First, a bit about the hardware itself. What the Edyn sensor does is it sends a tiny electrical signal into the soil, and then measures how the soil's attitude affects the frequency and intensity of the signal, along with "some other proprietary stuff," Aramburu said.

All that data allows you to gauge the moisture, fertilizer, and pH levels of your soil. Essentially this lets you determine precisely what's going on in your soil base, the data of which is then used to program the unit's watering valve. The valve controls your existing sprinkler or drip system, but also collates forecast information; if the forecast is calling for rain, the sensor won't give your plant(s) as much water.

A lot of growers are concerned either that some malicious hacker could come in and mess with their settings or, even worse, law enforcement agencies could identify who is actually growing cannabis.

The system is elegant, if not entirely novel to auto-agriculture writ large. The difference here is that Aramburu and Edyn are making it clear that they respect the rights of law-abiding citizens to grow pot with Edyn if they so please. (According to Aramburu, everyone getting their hands dirty at Edyn's Berkeley beta test have the proper state credentials to be doing so.)

Advertisement

To that end, every Edyn sensor has 128-bit encryption on the device. When the water valve sensor communicates with the cloud over the wi-fi network, Aramburu said, "it's virtually impossible for someone to snoop on that information with a packet sniffer or something like that. It's impossible to get that information."

I didn't get the same assurances from Heliospectra, the aforementioned Sweden-based intelligent LED lighting company. (You might remember Heliospectra from High Country, Motherboard's doc on the future of green tech, which checked out a pair of Heliosopectra smart lighting rigs then in beta phase at a boutique medicinal pot shop in Denver.)
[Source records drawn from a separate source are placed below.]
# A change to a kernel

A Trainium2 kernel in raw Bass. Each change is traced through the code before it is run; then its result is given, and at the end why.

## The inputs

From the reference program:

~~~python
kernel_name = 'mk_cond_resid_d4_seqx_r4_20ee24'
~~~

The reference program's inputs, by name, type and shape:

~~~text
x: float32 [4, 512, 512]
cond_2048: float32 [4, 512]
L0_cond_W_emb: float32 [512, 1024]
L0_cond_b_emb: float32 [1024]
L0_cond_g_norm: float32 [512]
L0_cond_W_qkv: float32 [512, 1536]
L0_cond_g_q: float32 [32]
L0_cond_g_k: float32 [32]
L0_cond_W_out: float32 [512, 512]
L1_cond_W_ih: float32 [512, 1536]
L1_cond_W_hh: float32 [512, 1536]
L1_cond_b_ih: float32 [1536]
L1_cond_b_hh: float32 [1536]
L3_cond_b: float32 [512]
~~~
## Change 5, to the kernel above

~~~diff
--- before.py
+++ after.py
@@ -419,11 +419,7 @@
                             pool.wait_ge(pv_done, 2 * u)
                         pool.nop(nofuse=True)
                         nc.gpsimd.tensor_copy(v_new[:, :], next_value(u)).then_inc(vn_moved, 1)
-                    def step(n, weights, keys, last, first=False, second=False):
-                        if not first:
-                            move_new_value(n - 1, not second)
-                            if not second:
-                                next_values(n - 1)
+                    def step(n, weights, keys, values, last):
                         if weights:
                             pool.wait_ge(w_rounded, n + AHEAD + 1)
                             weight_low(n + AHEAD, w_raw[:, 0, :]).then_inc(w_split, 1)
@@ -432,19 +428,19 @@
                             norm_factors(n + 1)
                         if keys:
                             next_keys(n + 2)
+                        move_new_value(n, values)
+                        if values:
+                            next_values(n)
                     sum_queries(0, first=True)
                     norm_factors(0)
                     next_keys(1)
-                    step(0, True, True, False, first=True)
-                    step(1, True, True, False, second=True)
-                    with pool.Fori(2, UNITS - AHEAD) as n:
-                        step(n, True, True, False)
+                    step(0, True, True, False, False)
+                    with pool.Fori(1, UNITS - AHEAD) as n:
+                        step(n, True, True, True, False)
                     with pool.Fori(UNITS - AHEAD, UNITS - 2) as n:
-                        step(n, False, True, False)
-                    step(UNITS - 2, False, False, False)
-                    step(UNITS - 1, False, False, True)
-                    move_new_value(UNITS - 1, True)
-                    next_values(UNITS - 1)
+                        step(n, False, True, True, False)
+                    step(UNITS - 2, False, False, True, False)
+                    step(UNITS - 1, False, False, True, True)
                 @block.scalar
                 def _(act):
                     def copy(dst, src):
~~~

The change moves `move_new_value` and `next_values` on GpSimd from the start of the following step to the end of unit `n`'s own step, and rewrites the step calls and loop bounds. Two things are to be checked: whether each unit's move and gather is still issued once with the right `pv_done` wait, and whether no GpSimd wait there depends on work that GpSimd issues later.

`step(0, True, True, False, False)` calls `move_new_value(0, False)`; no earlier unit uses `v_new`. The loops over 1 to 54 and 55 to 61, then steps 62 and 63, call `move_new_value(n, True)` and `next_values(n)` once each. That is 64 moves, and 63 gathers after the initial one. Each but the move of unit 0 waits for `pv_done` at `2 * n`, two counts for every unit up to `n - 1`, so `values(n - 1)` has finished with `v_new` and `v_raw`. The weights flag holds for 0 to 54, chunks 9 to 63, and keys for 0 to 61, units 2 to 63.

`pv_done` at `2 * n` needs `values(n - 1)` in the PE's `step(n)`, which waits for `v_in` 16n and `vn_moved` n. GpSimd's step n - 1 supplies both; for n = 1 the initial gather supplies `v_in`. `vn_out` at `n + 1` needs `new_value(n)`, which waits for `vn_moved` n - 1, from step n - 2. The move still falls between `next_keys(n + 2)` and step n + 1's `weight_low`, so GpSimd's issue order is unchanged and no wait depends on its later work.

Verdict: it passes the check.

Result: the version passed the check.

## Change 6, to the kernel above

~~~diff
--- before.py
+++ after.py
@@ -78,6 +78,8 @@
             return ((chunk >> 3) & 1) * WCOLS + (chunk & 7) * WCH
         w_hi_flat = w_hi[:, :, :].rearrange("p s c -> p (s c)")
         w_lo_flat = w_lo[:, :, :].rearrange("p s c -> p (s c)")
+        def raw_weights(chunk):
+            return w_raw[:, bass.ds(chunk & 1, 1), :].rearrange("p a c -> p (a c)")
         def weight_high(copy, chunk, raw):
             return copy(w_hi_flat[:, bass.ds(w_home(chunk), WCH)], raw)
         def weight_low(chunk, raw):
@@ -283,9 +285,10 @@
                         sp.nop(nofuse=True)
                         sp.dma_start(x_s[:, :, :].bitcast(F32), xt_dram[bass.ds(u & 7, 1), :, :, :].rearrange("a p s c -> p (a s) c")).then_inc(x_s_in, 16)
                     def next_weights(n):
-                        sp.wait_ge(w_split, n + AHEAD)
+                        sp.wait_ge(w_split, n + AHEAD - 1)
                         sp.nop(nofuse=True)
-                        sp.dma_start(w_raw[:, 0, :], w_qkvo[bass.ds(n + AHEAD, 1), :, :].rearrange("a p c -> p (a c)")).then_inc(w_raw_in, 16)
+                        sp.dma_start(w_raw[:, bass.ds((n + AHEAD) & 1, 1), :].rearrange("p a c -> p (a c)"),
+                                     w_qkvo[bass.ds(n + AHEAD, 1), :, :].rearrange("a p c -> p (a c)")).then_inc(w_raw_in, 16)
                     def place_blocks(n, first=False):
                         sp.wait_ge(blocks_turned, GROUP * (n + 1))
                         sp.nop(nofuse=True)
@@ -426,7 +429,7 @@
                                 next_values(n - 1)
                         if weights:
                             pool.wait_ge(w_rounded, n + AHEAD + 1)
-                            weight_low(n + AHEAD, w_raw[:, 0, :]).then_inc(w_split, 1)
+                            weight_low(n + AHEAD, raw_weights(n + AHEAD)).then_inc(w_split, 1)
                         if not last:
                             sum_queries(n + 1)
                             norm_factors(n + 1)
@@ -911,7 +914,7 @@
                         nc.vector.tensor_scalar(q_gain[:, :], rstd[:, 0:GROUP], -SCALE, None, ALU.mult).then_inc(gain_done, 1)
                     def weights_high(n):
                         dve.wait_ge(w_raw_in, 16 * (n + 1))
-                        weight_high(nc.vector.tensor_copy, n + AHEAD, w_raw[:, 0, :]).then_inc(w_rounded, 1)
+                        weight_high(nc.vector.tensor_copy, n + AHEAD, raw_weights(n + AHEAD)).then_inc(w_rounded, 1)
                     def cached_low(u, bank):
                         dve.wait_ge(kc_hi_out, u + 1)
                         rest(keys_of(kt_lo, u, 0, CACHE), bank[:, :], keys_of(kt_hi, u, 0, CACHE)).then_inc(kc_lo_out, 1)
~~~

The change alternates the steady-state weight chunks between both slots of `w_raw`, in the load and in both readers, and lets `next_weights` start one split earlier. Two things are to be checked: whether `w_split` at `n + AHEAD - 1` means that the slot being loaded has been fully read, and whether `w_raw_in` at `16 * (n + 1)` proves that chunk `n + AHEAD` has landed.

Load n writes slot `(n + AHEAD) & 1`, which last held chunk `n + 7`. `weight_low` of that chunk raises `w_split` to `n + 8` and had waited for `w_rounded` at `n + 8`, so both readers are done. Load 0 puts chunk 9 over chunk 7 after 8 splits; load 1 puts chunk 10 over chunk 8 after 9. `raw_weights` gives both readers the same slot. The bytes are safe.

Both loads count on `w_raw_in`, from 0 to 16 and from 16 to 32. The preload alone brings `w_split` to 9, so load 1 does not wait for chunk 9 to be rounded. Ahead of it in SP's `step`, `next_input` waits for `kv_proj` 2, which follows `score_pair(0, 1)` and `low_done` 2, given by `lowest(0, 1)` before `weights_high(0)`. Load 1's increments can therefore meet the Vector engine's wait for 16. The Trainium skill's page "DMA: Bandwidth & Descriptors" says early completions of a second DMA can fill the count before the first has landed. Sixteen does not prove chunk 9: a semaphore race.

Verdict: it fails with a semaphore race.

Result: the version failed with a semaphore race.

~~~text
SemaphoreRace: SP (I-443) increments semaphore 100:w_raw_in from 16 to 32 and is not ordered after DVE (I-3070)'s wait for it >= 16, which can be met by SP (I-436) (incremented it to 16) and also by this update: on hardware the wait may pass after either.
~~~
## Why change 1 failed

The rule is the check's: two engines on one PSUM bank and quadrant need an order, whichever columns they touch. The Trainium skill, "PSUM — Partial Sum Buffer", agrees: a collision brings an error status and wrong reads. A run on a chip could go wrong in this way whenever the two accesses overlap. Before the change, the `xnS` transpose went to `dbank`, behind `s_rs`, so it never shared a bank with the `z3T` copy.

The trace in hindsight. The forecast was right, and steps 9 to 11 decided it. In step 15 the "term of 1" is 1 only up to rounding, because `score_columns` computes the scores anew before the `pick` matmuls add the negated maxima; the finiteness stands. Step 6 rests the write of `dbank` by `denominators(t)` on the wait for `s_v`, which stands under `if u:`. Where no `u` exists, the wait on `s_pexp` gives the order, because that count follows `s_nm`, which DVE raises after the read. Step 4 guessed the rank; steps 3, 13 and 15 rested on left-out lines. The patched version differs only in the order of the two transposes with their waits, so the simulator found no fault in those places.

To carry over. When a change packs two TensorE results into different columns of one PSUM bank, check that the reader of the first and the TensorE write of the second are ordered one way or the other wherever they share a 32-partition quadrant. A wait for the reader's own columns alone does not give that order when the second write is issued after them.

Chris Walker, a representative for Heliospectra, tells me their lamps are designed to be used via secure private network, rather than an open Internet connection. "We recommend standard security firewalls for our set ups," Walker adds.

This Internet-enabled Heliospectra LED rig allows growers to fine-tune their light settings remotely and in real-time. Image: Chris O'Coin/MOTHERBOARD

Of course, it's not just weed. It might be ideally suited for growing cannabis, sure, but Edyn wasn't conceived for the express purpose of growing just cannabis. According to The New York Times, Aramburu's plan for the Edyn sensor "goes beyond people in upscale ZIP codes to cultivate things like exotic kale and heirloom beets." He also intends to begin selling his sensors on the cheap to farmers in third-world countries who want to yield crops, and make a living, sustainably and efficiently. And all that data, presumably, will be stored in the cloud.
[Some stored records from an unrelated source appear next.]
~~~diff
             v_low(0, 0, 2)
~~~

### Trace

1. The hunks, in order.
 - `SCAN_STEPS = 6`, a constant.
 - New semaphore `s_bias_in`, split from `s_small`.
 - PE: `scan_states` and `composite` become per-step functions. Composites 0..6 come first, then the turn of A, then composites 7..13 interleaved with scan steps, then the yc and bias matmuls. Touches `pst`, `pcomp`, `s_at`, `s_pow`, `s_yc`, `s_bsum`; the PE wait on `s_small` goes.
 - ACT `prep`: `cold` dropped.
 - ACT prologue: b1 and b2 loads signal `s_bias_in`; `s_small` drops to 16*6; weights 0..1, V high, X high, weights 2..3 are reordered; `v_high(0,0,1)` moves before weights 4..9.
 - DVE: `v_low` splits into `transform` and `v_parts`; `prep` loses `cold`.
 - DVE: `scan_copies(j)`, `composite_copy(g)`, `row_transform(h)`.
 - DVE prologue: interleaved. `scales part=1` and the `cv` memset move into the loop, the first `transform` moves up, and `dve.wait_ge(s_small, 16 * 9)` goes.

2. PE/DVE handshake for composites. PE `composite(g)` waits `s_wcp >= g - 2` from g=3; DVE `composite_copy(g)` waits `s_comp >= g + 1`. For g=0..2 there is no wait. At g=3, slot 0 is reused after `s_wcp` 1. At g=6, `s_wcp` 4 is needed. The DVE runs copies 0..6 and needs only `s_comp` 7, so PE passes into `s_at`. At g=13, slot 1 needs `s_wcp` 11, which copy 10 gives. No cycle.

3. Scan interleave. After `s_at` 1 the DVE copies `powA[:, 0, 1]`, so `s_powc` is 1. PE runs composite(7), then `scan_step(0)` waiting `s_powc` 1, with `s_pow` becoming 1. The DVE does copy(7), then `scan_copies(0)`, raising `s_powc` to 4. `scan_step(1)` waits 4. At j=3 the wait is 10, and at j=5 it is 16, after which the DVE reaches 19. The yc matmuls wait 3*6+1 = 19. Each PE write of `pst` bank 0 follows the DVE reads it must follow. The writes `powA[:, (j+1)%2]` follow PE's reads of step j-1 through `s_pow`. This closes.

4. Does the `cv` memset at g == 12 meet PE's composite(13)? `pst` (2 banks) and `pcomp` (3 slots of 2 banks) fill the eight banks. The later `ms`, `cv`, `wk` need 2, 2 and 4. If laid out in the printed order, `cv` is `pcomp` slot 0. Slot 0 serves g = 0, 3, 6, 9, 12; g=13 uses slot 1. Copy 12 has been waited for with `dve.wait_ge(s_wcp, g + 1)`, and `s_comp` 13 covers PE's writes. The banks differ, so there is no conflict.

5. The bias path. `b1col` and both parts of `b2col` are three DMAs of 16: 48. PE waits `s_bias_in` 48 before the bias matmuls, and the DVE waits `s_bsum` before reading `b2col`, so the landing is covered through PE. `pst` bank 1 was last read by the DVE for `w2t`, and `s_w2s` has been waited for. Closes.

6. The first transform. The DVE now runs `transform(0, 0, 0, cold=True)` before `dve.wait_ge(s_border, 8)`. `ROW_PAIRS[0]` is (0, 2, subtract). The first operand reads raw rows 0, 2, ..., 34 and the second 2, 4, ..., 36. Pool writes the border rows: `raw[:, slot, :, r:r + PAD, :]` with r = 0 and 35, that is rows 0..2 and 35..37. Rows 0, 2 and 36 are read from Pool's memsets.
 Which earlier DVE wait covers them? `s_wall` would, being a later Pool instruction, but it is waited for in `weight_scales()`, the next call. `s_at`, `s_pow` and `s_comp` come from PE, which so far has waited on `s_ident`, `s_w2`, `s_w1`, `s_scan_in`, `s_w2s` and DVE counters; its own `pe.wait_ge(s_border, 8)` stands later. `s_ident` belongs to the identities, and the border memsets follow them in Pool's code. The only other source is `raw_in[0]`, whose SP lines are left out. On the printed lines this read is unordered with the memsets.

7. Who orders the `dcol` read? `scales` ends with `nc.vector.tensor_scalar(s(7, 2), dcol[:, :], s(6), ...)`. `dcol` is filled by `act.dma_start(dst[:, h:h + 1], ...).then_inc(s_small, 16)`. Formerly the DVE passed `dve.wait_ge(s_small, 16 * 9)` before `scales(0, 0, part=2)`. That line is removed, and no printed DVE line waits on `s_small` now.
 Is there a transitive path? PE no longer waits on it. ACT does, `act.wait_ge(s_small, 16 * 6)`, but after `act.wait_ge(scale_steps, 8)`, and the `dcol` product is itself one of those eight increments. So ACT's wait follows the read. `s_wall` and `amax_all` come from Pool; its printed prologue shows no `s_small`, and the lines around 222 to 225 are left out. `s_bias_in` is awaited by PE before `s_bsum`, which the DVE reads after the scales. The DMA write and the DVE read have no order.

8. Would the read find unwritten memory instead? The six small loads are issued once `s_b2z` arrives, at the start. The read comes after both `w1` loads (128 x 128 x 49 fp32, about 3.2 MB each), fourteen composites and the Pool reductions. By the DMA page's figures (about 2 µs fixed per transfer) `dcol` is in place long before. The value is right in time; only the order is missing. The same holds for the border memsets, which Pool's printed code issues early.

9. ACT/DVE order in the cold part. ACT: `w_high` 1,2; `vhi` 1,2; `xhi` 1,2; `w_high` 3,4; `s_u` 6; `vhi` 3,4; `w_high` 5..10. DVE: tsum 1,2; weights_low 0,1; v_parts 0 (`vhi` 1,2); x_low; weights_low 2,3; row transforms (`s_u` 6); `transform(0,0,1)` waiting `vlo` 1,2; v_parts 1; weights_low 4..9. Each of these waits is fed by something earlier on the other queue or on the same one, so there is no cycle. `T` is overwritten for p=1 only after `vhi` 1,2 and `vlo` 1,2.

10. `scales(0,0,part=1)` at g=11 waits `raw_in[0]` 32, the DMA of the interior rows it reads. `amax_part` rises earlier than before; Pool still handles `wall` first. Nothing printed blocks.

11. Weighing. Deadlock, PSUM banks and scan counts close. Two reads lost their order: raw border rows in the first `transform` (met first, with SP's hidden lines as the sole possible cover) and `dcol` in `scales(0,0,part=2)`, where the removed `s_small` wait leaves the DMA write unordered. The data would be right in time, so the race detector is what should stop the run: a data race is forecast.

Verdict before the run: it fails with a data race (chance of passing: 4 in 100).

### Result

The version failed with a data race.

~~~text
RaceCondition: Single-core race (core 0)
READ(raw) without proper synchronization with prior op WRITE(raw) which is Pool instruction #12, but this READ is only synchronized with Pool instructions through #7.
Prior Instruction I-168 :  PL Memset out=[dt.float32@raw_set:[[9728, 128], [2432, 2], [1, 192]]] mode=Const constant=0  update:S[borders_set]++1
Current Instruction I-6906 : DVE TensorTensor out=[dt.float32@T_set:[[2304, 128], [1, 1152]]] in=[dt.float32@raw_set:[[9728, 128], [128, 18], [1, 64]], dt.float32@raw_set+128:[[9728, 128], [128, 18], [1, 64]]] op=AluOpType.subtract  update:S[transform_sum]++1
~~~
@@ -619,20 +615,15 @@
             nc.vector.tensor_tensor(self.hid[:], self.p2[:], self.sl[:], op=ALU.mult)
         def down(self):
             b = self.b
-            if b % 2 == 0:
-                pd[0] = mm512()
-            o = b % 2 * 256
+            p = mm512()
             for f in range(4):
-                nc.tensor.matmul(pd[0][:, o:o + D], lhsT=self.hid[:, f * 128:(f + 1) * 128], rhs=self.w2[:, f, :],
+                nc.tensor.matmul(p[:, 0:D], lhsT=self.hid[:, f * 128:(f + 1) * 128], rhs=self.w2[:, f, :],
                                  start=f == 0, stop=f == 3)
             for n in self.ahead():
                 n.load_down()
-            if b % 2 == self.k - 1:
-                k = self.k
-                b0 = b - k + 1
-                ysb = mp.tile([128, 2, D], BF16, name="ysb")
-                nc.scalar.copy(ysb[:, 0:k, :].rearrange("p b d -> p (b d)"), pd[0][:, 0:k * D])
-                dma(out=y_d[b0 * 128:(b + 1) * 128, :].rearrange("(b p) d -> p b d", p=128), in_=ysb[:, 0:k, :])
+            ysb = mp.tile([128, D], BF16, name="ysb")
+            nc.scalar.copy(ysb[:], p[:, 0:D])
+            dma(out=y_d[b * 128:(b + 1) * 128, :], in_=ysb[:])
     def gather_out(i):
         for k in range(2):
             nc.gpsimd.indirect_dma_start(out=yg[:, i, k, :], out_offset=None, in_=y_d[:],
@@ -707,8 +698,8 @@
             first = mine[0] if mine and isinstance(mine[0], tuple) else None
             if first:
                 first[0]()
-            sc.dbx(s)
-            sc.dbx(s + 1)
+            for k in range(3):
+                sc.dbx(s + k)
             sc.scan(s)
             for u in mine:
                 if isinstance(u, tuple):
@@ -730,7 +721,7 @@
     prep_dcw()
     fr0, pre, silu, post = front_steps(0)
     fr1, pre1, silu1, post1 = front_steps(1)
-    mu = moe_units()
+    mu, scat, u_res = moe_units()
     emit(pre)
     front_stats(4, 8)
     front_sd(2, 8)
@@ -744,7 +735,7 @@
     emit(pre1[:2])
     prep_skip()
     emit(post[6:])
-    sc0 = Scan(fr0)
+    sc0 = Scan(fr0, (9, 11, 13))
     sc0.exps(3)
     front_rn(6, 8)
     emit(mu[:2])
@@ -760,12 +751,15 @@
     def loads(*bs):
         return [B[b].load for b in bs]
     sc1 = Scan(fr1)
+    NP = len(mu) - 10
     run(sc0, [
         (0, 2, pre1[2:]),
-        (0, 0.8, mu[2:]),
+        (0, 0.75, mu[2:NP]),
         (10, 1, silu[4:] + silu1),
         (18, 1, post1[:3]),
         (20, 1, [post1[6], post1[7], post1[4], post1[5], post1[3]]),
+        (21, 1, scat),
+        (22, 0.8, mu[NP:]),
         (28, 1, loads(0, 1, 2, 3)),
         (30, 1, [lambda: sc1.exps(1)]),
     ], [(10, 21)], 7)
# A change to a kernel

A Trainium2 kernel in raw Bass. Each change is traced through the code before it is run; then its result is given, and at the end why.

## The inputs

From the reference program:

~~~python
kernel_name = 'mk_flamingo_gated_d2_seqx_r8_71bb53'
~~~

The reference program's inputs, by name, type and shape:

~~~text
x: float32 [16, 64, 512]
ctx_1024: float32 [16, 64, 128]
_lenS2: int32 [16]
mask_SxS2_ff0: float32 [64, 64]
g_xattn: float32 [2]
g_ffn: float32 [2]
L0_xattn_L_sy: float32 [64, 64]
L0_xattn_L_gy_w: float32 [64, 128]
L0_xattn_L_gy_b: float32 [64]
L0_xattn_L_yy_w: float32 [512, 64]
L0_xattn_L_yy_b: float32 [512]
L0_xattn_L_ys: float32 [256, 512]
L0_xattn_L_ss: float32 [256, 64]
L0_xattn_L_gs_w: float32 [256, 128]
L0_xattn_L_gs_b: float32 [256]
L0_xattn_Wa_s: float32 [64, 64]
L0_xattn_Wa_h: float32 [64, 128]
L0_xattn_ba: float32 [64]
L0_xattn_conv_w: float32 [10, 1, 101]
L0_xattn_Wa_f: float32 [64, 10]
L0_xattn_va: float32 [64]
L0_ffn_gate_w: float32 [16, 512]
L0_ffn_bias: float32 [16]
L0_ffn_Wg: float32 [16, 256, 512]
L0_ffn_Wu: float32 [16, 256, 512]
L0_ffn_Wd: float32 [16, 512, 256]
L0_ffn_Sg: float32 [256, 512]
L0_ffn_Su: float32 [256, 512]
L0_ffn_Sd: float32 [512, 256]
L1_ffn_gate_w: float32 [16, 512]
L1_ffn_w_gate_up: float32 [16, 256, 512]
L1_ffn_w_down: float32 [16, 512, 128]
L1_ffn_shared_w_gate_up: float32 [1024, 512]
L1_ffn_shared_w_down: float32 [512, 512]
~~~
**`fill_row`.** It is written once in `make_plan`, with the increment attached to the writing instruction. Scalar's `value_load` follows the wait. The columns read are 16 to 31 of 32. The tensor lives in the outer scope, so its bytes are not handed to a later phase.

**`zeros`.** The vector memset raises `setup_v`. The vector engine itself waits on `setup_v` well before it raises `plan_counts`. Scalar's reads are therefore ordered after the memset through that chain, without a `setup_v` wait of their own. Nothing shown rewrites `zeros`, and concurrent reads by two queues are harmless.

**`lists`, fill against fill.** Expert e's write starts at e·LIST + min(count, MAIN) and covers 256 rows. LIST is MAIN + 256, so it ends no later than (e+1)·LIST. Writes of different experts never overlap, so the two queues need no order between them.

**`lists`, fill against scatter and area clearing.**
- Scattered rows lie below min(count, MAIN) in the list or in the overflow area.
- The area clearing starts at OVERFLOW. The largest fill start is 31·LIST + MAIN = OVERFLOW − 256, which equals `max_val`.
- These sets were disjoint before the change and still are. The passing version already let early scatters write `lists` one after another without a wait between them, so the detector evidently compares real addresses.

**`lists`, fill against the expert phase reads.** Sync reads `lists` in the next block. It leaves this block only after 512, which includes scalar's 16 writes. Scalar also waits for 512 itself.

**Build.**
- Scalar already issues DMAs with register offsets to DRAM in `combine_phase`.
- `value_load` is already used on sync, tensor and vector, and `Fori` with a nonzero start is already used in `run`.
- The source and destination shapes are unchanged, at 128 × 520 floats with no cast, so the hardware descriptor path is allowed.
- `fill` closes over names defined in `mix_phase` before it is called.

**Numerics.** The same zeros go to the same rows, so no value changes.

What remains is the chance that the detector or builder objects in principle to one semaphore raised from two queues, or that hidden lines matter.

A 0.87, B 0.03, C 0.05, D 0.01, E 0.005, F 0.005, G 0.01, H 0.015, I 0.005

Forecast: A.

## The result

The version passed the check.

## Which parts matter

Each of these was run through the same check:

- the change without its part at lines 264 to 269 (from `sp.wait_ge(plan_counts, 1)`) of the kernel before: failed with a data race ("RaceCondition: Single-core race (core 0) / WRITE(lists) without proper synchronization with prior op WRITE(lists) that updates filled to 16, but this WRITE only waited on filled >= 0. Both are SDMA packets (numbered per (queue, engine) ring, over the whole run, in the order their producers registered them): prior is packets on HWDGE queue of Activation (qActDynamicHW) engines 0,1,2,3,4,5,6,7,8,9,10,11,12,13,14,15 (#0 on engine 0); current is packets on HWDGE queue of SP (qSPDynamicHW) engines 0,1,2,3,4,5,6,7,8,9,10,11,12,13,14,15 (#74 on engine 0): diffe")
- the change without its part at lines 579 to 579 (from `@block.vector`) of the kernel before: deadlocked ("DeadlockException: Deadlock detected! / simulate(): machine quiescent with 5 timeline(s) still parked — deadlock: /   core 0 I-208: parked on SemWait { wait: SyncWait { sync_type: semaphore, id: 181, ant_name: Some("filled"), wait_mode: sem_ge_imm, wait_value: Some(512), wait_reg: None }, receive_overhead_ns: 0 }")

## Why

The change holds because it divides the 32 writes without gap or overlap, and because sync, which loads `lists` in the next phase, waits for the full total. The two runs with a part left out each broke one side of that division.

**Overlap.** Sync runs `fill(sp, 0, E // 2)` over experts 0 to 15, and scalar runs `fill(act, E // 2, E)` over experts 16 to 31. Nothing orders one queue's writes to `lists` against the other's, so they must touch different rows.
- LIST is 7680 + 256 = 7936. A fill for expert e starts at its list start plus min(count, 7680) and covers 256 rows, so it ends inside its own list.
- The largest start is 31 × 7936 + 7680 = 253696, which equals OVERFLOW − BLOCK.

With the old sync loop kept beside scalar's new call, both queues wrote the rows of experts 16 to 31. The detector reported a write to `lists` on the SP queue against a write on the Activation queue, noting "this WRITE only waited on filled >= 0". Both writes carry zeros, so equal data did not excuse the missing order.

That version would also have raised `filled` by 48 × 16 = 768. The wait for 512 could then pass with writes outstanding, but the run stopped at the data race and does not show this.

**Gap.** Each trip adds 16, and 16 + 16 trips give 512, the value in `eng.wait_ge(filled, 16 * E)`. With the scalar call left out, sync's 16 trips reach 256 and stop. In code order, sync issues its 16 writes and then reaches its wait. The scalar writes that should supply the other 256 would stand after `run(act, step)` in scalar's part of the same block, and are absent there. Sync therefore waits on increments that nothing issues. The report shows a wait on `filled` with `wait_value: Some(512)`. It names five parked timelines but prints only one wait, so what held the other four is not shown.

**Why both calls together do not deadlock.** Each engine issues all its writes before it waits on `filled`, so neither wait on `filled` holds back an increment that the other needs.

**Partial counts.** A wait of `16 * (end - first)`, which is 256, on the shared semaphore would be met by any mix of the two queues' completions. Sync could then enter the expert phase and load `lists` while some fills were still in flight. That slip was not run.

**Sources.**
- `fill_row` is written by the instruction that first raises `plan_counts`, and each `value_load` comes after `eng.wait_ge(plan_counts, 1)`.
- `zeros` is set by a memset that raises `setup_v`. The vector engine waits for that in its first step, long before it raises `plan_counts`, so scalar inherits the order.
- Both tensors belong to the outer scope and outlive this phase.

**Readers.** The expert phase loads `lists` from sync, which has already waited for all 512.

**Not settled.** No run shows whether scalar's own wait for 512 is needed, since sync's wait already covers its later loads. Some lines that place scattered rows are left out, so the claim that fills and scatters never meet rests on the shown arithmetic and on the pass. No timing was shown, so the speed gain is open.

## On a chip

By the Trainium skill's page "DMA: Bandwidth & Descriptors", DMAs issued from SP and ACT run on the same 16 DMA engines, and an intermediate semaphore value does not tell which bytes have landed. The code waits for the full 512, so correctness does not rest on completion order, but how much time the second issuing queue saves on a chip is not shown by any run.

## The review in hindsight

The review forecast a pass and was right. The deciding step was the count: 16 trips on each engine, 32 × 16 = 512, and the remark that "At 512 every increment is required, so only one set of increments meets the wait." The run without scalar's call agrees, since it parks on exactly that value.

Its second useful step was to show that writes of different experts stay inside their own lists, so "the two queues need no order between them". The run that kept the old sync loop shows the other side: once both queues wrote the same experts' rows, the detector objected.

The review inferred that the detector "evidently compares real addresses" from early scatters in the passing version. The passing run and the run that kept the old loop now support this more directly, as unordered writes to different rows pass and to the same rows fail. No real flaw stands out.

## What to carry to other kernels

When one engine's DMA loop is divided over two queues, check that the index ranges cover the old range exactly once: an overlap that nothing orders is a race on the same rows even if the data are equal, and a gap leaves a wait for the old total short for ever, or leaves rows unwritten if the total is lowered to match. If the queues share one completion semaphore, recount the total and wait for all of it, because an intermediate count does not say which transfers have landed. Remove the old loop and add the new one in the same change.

Ultimately, something like the Edyn sensor is a way to add to a growing corpus of gardening knowledge as agriculture generally goes the way of automation, smart sensors, and the like. When it comes to weed in particular, the idea is it build up a database of strain dos and don'ts, as different strains require different growing conditions.

"There's no database of what the optimal conditions are for Strawberry Cough or OG Kush," Aramburu said. "That information just doesn't exist." So, too, for the optimal conditions—grow specs, time, date, and location data—for hackers, cops, or the DEA to pounce on. At least, not for long.

That's why Edyn has also made the commitment to not share a user's location or other information with any third parties. "It's all anonymized, all private," Aramburu told me.

Back at the undisclosed grow in Berkeley, the ten OG Kush plants now stand well over five feet tall. With any luck, they will start budding in the next month.